Roth – Existe um mundo de gente que está compondo e produzido para o TikTok, para a rede XYZ, como se estivessem fazendo jingle. Estão fabricando músicas para fazer dancinhas. Estamos na era na dancinha. De cada 10 comerciais que fazemos na Lua Nova hoje, 7 tem que ter a dancinha. Particularmente sempre acho isso muito pobre: alguém inventa um filão, todo mundo vai e corre atrás desse filão. Lamento muito, acho que os caminhos são tantos, mas, ok é o que está na moda, é o que todo mundo quer. Como as ferramentas de criação, produção e divulgação estão aí a disposição de todo mundo, isso é um caminho que acontece muito. Agora, isso tem um efeito muito ruim. Eu sou curador e, por ter sido jurado do Ídolos, sou muito convidado para ser jurado e curador de festivais, o que acho ótimo porque me dá um panorama muito claro sobre a criação e a produção musical no país. Não faz muito tempo, fui curador do festival de música sertaneja. Eram 275 músicas que foram selecionadas e eu tinha que ouvir porque já tinha vindo uma primeira seleção. Todas pareciam filhotes da mesma mãe, com o mesmo approach e letra, mesma estética sobre cerveja, caçamba, mulher e balada, numa pobreza impressionante. Isso porque o universo sertanejo é riquíssimo. A música brasileira é muito rica, mas, de repente, tem essa coisa de todo mundo ir pelo mesmo caminho. Parece que fazer direito dá trabalho, as pessoas tem preguiça de pensar, mas eu continuo tentando fazer direito, continuo tentando fazer algo mais perene, algo que fique. Porque a verdade é essa: essas coisas todas vão ser analisadas daqui a 50, 100 anos exatamente sobre esse olhar – e que bom, isso era a cultura da época, isso é um retrato do que as pessoas gostavam e consumiam. Essas massificações interessam exatamente para essas grandes redes que faturam futuras em cima disso.
M&M – Como esse novo universo afeta a gestão de carreiras?
Roth – Eu tenho a Lua Nova, que é uma produtora de conteúdo e de publicidade, e sou sócio da LMS que é uma empresa de gestão de carreiras artísticas. Nós cuidamos da Pitty, Fresno, Felipe Ret, Marcelo D2, Mc Tha etc. São artistas com características diferentes, mas o tema redes é comum a todos, é algo que você não pode ignorar.
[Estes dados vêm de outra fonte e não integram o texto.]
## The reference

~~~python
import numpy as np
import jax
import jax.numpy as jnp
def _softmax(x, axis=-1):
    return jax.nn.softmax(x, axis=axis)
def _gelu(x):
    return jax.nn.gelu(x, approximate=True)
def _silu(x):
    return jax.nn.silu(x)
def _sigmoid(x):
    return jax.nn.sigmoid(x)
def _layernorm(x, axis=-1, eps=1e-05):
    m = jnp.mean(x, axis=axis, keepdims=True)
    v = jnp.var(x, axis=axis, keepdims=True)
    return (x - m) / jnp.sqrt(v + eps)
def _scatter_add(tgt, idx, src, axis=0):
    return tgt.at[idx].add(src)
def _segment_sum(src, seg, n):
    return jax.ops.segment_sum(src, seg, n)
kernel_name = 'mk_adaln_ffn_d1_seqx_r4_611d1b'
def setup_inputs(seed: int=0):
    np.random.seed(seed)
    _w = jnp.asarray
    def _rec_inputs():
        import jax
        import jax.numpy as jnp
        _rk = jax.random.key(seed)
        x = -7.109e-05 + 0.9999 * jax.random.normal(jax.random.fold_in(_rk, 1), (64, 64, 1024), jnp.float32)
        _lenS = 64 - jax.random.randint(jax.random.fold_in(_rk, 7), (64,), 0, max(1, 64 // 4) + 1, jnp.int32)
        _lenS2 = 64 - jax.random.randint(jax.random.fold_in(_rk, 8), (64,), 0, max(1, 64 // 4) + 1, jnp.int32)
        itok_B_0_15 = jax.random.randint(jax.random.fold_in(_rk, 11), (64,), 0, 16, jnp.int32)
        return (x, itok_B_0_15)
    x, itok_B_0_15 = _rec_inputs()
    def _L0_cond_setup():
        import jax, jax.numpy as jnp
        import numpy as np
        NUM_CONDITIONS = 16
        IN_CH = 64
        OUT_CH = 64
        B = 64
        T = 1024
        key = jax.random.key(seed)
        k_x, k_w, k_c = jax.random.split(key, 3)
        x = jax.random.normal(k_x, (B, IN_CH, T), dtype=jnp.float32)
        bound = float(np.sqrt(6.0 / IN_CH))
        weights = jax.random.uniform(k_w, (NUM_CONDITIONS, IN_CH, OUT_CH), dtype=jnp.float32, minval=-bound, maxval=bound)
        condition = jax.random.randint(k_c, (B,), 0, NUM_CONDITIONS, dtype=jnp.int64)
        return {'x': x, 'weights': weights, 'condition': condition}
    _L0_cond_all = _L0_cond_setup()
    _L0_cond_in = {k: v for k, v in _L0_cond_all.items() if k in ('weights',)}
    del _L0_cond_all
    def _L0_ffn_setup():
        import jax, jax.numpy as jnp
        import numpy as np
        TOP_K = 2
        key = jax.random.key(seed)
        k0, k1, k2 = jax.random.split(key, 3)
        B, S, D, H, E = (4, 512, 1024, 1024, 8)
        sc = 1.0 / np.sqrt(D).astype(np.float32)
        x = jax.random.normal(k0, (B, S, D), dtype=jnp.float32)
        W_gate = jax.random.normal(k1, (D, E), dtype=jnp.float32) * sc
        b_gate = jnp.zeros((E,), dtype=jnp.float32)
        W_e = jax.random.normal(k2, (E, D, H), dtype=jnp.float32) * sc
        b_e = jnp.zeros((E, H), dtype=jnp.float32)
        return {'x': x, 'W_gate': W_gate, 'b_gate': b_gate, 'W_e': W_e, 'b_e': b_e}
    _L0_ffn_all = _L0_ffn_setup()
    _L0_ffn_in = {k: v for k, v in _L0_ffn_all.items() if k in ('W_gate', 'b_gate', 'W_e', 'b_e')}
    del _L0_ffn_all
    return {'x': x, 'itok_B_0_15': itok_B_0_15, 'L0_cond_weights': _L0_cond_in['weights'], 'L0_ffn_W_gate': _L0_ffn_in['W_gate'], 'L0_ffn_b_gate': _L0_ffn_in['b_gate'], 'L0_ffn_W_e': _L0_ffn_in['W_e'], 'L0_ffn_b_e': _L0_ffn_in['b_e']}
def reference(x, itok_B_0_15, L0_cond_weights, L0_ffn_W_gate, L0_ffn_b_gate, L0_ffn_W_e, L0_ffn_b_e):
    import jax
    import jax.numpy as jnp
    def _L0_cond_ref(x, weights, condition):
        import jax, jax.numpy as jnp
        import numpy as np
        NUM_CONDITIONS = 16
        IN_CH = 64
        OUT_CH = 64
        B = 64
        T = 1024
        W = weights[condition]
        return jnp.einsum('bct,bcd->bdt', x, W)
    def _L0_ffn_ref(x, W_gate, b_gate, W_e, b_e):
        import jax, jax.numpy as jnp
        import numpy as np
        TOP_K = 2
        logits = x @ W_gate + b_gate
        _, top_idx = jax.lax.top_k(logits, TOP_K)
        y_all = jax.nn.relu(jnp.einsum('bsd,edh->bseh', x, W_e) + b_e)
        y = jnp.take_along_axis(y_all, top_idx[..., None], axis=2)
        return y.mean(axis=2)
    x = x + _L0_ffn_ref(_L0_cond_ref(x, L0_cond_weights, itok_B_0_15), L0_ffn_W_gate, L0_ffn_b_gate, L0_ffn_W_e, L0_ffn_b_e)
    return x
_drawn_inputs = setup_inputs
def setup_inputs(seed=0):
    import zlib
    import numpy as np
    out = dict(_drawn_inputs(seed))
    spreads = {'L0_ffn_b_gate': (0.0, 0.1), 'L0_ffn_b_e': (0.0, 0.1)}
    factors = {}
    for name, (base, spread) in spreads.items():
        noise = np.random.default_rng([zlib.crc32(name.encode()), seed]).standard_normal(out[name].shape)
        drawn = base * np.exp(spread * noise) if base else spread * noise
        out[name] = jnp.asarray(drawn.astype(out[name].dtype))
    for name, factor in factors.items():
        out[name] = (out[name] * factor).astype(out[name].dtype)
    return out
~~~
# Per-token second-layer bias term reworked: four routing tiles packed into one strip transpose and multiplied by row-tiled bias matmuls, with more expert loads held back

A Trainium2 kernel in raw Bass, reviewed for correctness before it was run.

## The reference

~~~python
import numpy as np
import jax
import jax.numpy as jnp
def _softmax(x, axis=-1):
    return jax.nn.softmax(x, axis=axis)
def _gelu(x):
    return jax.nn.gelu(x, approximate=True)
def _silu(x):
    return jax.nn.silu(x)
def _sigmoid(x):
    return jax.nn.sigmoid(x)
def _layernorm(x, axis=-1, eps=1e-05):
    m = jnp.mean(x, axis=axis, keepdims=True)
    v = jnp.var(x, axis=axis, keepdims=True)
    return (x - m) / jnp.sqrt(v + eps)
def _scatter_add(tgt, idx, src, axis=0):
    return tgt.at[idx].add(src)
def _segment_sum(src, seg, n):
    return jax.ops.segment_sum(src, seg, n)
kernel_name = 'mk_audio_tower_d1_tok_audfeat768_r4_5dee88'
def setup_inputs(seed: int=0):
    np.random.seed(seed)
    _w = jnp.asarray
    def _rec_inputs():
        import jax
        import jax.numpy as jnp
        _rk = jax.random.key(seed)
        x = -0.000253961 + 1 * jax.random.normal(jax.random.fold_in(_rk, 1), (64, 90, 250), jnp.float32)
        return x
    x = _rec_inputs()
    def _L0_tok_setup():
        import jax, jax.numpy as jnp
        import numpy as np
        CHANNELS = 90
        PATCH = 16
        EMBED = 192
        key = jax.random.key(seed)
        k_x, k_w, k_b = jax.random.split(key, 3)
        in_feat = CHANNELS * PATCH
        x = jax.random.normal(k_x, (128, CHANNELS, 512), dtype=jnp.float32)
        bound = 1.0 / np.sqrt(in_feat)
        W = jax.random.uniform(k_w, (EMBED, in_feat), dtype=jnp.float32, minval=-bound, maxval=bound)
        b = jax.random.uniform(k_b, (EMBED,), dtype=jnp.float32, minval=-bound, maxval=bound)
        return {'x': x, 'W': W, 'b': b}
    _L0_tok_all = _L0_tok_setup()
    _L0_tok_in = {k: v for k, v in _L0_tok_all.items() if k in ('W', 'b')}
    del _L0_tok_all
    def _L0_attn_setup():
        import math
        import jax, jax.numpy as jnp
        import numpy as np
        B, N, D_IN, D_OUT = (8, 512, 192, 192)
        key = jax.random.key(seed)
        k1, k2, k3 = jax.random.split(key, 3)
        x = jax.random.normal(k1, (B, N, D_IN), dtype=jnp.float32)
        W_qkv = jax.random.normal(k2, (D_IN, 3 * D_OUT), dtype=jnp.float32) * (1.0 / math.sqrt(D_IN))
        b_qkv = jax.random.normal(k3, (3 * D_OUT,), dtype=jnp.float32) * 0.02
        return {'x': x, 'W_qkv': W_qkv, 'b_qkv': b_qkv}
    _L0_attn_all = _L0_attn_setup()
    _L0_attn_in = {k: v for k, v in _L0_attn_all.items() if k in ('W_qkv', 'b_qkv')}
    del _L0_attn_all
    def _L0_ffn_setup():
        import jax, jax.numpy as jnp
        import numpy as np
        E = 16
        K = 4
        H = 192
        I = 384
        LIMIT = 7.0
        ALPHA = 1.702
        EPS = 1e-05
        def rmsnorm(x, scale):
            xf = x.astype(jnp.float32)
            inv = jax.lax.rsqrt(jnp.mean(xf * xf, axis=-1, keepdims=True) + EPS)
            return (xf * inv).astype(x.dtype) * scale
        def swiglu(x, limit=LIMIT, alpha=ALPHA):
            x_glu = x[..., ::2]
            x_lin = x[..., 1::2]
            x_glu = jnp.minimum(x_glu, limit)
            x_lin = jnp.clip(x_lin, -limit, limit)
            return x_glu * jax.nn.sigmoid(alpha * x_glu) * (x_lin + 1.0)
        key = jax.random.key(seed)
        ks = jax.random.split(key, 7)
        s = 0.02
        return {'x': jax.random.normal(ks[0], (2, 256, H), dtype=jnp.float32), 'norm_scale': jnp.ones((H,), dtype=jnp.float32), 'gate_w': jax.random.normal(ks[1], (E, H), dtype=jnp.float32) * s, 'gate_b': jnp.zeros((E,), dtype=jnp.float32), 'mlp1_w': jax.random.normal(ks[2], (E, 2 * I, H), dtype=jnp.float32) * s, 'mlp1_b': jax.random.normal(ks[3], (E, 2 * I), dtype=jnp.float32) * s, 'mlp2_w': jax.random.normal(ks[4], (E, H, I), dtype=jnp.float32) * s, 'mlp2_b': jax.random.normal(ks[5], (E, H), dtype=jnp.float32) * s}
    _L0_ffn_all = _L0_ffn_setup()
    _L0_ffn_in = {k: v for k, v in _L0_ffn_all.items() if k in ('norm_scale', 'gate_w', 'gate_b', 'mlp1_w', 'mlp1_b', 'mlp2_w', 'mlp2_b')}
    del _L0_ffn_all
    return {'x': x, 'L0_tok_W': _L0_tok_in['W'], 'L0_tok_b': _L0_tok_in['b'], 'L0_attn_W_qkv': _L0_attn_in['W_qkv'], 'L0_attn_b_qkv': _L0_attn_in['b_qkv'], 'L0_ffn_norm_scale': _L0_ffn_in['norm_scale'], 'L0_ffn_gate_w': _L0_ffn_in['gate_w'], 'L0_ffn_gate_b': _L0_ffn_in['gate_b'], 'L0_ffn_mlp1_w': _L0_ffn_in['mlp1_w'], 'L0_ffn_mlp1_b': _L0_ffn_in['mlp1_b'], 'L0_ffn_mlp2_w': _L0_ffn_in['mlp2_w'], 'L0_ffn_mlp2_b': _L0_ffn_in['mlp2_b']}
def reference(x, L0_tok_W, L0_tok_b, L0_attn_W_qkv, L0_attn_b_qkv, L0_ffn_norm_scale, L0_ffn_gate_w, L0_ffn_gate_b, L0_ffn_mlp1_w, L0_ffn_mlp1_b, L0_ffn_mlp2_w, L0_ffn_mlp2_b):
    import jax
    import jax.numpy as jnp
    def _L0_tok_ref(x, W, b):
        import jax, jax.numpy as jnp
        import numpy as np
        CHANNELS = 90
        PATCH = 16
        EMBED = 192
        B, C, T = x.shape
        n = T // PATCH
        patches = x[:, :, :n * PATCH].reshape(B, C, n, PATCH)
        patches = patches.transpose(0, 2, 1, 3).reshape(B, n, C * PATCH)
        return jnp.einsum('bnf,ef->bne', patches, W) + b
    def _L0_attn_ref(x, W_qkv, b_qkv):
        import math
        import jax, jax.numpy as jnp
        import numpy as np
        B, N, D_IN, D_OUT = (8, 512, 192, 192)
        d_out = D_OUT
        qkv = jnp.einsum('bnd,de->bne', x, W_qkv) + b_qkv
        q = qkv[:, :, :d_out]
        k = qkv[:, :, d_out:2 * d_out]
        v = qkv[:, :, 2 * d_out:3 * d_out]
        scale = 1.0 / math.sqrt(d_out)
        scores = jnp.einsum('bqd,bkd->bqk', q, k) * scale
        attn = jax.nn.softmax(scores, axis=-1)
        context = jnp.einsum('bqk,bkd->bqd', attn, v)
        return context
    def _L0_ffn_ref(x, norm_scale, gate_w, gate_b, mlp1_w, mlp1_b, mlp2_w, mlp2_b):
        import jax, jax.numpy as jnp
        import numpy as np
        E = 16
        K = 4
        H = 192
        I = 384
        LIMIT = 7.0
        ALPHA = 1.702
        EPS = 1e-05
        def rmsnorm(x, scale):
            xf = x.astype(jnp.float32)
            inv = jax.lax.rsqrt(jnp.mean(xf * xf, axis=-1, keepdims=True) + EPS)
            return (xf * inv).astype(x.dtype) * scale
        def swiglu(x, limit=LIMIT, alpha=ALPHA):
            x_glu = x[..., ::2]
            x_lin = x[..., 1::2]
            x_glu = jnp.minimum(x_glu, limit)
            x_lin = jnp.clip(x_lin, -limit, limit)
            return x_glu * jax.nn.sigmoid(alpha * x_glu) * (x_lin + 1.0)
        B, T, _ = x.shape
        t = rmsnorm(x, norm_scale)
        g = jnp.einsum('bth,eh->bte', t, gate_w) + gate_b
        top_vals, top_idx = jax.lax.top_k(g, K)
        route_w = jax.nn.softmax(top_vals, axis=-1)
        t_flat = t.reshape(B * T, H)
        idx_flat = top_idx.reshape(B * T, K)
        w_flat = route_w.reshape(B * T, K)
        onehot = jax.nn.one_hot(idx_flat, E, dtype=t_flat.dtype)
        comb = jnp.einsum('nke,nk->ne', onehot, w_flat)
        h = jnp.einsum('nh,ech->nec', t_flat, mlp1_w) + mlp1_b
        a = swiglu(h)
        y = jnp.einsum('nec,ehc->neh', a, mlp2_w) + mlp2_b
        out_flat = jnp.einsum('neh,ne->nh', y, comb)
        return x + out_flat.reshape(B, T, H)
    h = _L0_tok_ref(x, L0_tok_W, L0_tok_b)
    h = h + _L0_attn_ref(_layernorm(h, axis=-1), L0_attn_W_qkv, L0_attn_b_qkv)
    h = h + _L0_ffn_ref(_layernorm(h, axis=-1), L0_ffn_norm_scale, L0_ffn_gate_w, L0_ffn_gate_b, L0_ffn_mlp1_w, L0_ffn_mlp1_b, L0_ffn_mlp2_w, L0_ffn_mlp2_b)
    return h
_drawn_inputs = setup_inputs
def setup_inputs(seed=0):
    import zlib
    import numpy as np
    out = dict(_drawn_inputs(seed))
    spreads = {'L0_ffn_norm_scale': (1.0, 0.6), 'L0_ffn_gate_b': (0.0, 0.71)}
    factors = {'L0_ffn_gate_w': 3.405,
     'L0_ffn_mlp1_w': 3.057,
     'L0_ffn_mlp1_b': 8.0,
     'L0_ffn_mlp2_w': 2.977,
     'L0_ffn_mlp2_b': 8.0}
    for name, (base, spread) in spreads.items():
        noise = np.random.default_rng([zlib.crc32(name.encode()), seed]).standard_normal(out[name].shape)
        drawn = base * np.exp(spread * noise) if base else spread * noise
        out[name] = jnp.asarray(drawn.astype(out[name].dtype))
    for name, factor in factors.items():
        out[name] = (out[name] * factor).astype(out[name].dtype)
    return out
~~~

São artistas com públicos completamente diversos, mas todos esses públicos estão nas redes. Então, o post nas redes, como colocar essa ou aquela música ou aquele aviso de show, passaram a ser mais uma preocupação, sem sombra de dúvida. Mas na parte do conteúdo, propriamente dito, interferimos muito pouco. Podemos emular o artista, dependendo do caso, a estar atento a esse ou aquele fato, a trazer algo novo ou diferente, eventualmente fazer um feat de pertinência. Isso hoje, na gestão da carreira, também faz parte das preocupações. Você não pode simplesmente ignorar, pelo contrário, porque é uma forma clara de atingir exatamente o maior número de pessoas que não está mais na frente da televisão, estão nas redes e na internet.